## Data items

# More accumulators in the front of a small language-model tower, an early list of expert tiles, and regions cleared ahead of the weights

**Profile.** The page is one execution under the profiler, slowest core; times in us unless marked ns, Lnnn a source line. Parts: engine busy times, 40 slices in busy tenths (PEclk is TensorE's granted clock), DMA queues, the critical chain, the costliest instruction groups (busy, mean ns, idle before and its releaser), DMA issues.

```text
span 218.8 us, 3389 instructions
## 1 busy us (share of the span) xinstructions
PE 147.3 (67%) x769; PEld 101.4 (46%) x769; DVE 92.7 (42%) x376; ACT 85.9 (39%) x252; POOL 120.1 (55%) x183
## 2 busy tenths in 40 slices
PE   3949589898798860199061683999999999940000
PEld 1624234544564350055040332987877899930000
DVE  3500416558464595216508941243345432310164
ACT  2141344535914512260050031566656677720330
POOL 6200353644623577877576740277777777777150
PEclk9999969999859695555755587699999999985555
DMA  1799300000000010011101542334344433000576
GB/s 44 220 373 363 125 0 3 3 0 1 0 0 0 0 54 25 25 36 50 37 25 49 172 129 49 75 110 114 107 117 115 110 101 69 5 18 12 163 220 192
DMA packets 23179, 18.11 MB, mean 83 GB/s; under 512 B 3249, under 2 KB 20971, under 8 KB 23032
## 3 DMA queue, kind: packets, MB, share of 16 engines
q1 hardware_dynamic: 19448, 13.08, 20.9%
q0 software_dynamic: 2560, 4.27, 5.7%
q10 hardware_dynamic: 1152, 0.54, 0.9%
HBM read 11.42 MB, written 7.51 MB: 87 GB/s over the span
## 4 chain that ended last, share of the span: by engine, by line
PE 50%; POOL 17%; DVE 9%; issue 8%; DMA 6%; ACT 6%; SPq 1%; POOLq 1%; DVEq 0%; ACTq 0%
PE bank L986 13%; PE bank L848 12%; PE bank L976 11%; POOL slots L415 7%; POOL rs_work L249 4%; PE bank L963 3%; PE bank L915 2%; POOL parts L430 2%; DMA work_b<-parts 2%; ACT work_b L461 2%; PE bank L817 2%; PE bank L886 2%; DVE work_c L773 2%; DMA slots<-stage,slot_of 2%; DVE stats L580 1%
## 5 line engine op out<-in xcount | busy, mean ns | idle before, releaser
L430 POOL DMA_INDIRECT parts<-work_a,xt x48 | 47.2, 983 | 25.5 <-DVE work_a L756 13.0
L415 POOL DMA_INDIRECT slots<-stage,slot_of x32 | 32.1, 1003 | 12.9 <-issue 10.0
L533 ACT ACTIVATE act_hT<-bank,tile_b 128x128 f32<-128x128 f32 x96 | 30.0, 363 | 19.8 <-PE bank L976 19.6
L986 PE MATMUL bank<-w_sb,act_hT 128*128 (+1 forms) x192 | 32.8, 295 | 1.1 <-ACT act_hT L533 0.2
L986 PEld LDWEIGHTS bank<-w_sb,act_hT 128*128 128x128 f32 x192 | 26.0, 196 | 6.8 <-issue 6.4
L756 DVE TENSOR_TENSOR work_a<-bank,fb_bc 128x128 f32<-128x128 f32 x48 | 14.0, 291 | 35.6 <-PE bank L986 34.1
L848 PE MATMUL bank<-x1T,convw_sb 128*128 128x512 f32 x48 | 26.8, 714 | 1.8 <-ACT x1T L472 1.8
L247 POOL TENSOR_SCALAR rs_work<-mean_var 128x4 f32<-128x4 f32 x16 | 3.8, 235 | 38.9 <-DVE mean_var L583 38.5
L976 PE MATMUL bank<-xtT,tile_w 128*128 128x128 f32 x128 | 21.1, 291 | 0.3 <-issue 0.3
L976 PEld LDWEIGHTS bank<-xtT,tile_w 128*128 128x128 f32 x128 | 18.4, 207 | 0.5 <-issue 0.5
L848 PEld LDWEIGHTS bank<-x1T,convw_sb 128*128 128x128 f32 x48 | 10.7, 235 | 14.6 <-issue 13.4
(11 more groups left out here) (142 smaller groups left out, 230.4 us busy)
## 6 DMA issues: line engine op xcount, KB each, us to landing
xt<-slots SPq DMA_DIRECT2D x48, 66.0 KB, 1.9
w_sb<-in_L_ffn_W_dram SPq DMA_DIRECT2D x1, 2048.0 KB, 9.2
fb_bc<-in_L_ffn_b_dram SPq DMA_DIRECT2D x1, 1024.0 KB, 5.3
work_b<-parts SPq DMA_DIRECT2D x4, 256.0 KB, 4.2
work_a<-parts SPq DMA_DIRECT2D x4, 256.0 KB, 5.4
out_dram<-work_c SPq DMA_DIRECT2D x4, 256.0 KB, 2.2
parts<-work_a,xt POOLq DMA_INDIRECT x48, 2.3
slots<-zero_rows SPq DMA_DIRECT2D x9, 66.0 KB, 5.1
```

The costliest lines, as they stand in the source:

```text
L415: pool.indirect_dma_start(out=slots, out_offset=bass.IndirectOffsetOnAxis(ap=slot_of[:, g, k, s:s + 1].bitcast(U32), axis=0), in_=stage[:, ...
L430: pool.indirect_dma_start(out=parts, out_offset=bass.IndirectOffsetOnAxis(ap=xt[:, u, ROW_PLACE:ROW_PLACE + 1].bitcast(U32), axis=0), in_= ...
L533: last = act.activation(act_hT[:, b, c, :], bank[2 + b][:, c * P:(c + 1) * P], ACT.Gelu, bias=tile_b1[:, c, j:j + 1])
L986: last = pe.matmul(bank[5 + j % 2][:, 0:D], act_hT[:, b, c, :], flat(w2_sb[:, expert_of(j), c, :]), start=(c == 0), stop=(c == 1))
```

## Work to be completed
Lines of the data above that include the string "releaser" must each be copied.

## Answer section
**Profile.** The page is one execution under the profiler, slowest core; times in us unless marked ns, Lnnn a source line. Parts: engine busy times, 40 slices in busy tenths (PEclk is TensorE's granted clock), DMA queues, the critical chain, the costliest instruction groups (busy, mean ns, idle before and its releaser), DMA issues.
## 5 line engine op out<-in xcount | busy, mean ns | idle before, releaser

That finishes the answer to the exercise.